Criado no Japão desde a infância, ele passou pelas categorias de base do Urawa Reds, onde se profissionalizou. Durante a temporada 2023/24, rumou ao futebol europeu, defendendo atualmente o Parma, da Itália. Sua chegada ao futebol italiano o coloca como pioneiro em sua posição entre os jogadores japoneses.

Dentro de campo, Suzuki já enfrentou a seleção brasileira em um amistoso recente, quando o Japão venceu por 3 a 2, em outubro de 2025. No clube, também já teve confrontos com atletas brasileiros desta Copa, como o volante Éderson Santos, da Atalanta, e o zagueiro Bremer, da Juventus.

Aos 23 anos e com 1,90 m, o goleiro também chama atenção pelo respeito declarado aos arqueiros brasileiros. Em entrevistas e interações nas redes sociais, já elogiou nomes como Alison e Ederson, convocados por Ancelotti para este Mundial, chegando a colocá-los entre os melhores do mundo, ao lado de referências como Thibaut Courtois e o histórico Gianluigi Buffon.

Na última coletiva do Brasil, realizada no domingo, o técnico Carlo Ancelotti elogiou o trabalho de Zion. “(Suzuki) é o japonês que eu estou acompanhando. Também porque ele está jogando no meu time, que é o Parma. Ele tem feito um grande trabalho e é muito respeitado na região”, disse ao ser questionado sobre qual atleta japonês gostaria de ter treinado em clubes.

Jovem goleiro teve atuação decisiva contra a Suécia. Foto: Sam Hodde / AP Photo

A trajetória do goleiro também se conecta a outros atletas de destaque com ascendência africana ou mista que vêm ganhando espaço no esporte japonês na última década, como Naomi Osaka, no tênis, e Rui Hachimura, no basquete da NBA. No futebol, nomes como Leo Kokubo e Joel Chima Fujita reforçam essa nova geração.

Racismo, lesão e volta por cima

Suzuki também já enfrentou momentos difíceis na carreira.
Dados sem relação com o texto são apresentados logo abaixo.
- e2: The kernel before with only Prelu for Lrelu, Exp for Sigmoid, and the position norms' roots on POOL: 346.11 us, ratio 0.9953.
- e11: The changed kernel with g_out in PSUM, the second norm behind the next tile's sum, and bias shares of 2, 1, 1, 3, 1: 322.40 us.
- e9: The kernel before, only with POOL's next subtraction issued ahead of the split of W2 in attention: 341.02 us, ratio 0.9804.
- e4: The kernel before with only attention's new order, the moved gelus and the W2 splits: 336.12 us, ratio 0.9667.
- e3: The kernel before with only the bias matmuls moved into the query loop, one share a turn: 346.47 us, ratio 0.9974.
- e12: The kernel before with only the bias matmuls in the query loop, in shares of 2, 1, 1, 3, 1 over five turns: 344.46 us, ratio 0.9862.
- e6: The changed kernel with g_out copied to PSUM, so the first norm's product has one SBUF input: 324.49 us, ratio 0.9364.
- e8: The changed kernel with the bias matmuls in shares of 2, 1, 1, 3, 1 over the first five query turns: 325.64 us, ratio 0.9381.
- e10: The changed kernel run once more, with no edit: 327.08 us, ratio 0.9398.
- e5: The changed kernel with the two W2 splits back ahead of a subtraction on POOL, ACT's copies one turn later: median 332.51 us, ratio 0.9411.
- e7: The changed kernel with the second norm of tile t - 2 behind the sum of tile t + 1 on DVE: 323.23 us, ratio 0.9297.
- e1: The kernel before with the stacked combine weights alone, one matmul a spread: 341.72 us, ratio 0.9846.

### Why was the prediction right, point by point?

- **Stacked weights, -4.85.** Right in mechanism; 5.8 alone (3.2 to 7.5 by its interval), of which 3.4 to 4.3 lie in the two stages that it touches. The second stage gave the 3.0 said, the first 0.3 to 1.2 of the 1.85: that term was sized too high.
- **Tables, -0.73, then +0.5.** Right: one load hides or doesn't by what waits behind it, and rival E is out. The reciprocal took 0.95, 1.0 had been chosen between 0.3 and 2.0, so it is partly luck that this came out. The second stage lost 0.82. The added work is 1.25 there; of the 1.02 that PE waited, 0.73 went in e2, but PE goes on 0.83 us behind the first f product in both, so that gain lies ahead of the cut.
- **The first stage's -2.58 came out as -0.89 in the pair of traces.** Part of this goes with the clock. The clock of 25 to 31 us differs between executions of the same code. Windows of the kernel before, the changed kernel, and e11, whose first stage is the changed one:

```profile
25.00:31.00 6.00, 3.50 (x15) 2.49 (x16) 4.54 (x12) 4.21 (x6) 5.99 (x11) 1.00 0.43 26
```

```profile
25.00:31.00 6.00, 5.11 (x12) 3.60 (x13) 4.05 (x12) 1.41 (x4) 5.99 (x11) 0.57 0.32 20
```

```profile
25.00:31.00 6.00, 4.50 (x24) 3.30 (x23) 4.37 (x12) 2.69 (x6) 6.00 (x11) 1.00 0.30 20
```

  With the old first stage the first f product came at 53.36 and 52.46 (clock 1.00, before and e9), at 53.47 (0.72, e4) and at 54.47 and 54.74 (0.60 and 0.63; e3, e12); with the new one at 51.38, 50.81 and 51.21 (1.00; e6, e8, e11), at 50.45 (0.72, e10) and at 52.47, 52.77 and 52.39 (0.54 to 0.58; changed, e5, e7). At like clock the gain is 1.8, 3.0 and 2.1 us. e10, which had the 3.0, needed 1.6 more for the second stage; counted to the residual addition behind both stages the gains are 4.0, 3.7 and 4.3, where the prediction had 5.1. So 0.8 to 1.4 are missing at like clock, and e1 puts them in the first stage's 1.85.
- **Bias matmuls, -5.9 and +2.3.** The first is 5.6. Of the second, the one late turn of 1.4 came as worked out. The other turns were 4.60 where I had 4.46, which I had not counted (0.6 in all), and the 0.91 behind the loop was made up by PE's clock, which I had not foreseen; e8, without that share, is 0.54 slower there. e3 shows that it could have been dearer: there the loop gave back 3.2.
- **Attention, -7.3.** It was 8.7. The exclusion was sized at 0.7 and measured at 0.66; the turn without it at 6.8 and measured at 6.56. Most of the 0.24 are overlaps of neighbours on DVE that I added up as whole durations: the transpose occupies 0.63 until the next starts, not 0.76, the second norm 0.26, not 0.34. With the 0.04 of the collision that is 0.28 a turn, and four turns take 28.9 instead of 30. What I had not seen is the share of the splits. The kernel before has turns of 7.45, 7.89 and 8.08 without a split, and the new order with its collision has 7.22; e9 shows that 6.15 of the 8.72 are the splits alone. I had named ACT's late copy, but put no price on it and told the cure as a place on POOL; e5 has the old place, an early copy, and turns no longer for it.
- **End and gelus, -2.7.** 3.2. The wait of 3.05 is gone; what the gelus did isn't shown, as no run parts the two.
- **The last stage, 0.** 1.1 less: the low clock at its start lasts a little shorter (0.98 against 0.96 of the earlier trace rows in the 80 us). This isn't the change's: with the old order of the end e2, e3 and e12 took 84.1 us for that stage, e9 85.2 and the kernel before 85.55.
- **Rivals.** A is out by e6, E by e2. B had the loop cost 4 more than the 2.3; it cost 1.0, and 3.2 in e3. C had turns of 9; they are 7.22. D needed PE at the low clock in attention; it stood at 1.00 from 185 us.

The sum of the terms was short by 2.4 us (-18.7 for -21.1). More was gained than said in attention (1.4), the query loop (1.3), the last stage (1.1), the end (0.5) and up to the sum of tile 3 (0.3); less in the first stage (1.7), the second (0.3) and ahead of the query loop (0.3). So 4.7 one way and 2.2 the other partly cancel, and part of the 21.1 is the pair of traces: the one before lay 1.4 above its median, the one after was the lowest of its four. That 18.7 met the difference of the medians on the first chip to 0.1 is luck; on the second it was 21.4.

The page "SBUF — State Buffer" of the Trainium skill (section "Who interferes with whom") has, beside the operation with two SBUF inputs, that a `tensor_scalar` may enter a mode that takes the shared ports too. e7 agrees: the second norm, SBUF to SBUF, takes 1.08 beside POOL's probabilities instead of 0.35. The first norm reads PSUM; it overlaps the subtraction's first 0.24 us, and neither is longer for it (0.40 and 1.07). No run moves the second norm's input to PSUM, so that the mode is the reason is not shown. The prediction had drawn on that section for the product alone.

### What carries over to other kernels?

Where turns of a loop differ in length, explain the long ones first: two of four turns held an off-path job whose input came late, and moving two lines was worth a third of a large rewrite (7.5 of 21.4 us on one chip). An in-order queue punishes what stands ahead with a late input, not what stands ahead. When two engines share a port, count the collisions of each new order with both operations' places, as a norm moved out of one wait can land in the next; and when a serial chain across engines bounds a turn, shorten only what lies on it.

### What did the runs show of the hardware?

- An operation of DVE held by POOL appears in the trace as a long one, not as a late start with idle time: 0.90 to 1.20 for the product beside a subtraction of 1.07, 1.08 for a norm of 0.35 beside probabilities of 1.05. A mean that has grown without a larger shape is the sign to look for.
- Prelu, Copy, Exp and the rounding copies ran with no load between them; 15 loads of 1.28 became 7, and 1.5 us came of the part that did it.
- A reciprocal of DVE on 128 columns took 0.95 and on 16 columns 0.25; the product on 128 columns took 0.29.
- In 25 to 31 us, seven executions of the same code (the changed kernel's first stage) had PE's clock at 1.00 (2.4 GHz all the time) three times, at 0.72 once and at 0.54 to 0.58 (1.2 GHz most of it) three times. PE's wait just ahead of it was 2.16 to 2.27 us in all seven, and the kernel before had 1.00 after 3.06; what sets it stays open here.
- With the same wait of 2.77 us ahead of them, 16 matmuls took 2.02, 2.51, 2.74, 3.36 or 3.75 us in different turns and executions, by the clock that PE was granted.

Após falhas na Copa da Ásia de 2024, foi alvo de ataques racistas nas redes sociais, o que o levou a restringir os comentários em suas contas por um período.

Com muita personalidade, deu a volta por cima e acumulou boas atuações, inclusive nesta Copa, com ótimas intervenções contra a Holanda e, principalmente, diante da Suécia. Defesas que garantiram pontos importantes para o avanço da seleção asiática no Mundial.

Mais recentemente, o goleiro sofreu uma fratura na mão esquerda durante um duelo diante do Milan, em novembro de 2025. A lesão envolveu o osso escafoide e o dedo médio, exigindo cirurgia e afastamento dos gramados por cerca de três meses. Para sorte da seleção e do Parma, ele se recuperou com sucesso e retomou sua vaga como titular em ambas as equipes.

Apesar dos obstáculos, Suzuki se tornou uma das principais figuras do elenco japonês, tanto pelo desempenho quanto pelo simbolismo. Agora, ele se coloca mais uma vez à prova para tentar ajudar seu país a derrubar o gigante pentacampeão no maior torneio de futebol do mundo.